* **WHAT TO DO**
Copy out the lines of the material that include the string "Pool".

-- TASK MATERIAL follows --

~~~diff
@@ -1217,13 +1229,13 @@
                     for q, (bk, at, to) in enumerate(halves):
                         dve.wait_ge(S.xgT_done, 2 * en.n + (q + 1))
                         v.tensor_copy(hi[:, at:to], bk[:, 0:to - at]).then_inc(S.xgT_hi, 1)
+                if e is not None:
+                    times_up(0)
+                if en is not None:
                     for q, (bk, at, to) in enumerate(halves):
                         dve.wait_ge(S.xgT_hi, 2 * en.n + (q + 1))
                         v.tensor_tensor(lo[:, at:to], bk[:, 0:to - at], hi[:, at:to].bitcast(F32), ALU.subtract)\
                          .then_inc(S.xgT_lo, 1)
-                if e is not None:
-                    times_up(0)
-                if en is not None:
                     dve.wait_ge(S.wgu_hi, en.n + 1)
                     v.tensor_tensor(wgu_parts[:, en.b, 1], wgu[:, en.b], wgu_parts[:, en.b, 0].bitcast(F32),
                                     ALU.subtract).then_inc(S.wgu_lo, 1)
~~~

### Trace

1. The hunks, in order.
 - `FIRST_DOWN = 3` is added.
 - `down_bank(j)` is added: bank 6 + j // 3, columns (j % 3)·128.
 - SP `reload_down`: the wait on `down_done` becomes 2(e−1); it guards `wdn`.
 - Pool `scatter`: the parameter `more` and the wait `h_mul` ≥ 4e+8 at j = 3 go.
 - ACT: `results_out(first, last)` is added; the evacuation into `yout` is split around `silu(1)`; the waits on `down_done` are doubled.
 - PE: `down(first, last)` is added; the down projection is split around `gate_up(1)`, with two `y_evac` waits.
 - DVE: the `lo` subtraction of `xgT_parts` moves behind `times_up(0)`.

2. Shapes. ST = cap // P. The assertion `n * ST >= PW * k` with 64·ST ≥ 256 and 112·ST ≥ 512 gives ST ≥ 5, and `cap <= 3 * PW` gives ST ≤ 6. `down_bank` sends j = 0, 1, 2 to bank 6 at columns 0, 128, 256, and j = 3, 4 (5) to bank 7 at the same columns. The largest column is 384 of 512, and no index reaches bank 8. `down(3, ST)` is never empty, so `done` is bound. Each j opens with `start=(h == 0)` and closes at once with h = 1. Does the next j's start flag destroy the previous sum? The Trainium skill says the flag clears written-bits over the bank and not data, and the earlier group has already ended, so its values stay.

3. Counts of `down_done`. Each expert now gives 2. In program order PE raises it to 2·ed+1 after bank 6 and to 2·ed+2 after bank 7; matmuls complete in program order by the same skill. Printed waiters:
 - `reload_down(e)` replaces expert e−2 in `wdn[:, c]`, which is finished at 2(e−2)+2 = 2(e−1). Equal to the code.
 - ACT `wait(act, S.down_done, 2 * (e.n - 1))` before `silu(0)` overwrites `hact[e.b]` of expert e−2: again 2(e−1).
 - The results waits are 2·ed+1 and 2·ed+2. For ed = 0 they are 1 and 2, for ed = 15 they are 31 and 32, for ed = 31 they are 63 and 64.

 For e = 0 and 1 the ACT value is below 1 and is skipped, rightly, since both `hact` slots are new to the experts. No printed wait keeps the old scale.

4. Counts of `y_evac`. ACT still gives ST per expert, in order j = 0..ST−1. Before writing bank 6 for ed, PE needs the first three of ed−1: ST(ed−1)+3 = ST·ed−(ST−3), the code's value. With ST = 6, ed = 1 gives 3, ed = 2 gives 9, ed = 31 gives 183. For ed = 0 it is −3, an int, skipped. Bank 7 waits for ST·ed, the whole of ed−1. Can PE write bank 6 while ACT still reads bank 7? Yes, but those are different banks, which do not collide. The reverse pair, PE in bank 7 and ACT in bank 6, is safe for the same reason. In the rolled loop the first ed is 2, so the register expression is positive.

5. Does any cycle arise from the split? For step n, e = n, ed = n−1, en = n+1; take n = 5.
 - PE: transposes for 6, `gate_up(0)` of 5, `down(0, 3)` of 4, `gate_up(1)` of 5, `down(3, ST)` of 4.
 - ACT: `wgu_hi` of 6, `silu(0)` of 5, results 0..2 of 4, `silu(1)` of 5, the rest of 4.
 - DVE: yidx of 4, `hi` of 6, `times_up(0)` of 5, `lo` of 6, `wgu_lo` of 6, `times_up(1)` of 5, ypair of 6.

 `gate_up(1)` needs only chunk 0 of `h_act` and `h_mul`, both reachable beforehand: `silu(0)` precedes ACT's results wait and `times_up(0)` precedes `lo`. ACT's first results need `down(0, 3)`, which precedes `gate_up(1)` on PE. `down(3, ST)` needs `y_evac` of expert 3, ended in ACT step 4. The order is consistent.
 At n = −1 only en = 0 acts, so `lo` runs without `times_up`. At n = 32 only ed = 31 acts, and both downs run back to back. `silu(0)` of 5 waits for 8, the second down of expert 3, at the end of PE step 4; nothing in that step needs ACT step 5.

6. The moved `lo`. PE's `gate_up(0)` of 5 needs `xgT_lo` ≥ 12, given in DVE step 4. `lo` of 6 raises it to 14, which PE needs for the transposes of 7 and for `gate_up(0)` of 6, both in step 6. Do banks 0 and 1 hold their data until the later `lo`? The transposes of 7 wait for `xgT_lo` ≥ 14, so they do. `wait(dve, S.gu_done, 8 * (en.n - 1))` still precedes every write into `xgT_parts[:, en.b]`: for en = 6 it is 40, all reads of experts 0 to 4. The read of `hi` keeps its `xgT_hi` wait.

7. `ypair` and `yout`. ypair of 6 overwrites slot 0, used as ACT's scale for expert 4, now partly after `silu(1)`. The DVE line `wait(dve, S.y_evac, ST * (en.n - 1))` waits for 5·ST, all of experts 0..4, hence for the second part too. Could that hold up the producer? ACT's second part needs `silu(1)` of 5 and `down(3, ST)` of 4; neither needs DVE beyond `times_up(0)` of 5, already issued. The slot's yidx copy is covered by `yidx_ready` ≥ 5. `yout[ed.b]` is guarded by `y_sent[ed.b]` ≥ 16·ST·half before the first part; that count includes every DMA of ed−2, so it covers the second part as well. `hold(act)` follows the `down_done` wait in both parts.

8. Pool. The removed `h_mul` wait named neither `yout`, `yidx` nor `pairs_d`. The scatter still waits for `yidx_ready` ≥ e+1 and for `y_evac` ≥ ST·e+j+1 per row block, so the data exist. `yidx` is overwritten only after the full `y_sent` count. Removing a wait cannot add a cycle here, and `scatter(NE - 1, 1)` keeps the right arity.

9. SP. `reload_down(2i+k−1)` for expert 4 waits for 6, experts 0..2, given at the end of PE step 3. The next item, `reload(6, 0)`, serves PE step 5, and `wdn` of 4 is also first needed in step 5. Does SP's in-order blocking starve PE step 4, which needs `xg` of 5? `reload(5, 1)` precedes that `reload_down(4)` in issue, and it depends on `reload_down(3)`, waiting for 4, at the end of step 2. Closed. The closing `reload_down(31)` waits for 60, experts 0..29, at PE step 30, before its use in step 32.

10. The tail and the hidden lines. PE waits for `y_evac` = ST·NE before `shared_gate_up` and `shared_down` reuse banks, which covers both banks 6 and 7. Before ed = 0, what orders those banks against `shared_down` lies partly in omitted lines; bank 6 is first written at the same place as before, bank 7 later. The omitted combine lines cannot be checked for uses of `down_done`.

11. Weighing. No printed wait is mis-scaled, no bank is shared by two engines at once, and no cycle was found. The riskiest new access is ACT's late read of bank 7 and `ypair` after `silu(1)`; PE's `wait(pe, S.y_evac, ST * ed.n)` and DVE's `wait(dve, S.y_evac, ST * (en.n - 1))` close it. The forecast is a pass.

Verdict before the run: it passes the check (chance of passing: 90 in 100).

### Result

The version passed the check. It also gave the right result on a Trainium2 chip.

-- TASK MATERIAL concluded --

* **EXERCISE ANSWER**
 - Pool `scatter`: the parameter `more` and the wait `h_mul` ≥ 4e+8 at j = 3 go.
8. Pool. The removed `h_mul` wait named neither `yout`, `yidx` nor `pairs_d`. The scatter still waits for `yidx_ready` ≥ e+1 and for `y_evac` ≥ ST·e+j+1 per row block, so the data exist. `yidx` is overwritten only after the full `y_sent` count. Removing a wait cannot add a cycle here, and `scatter(NE - 1, 1)` keeps the right arity.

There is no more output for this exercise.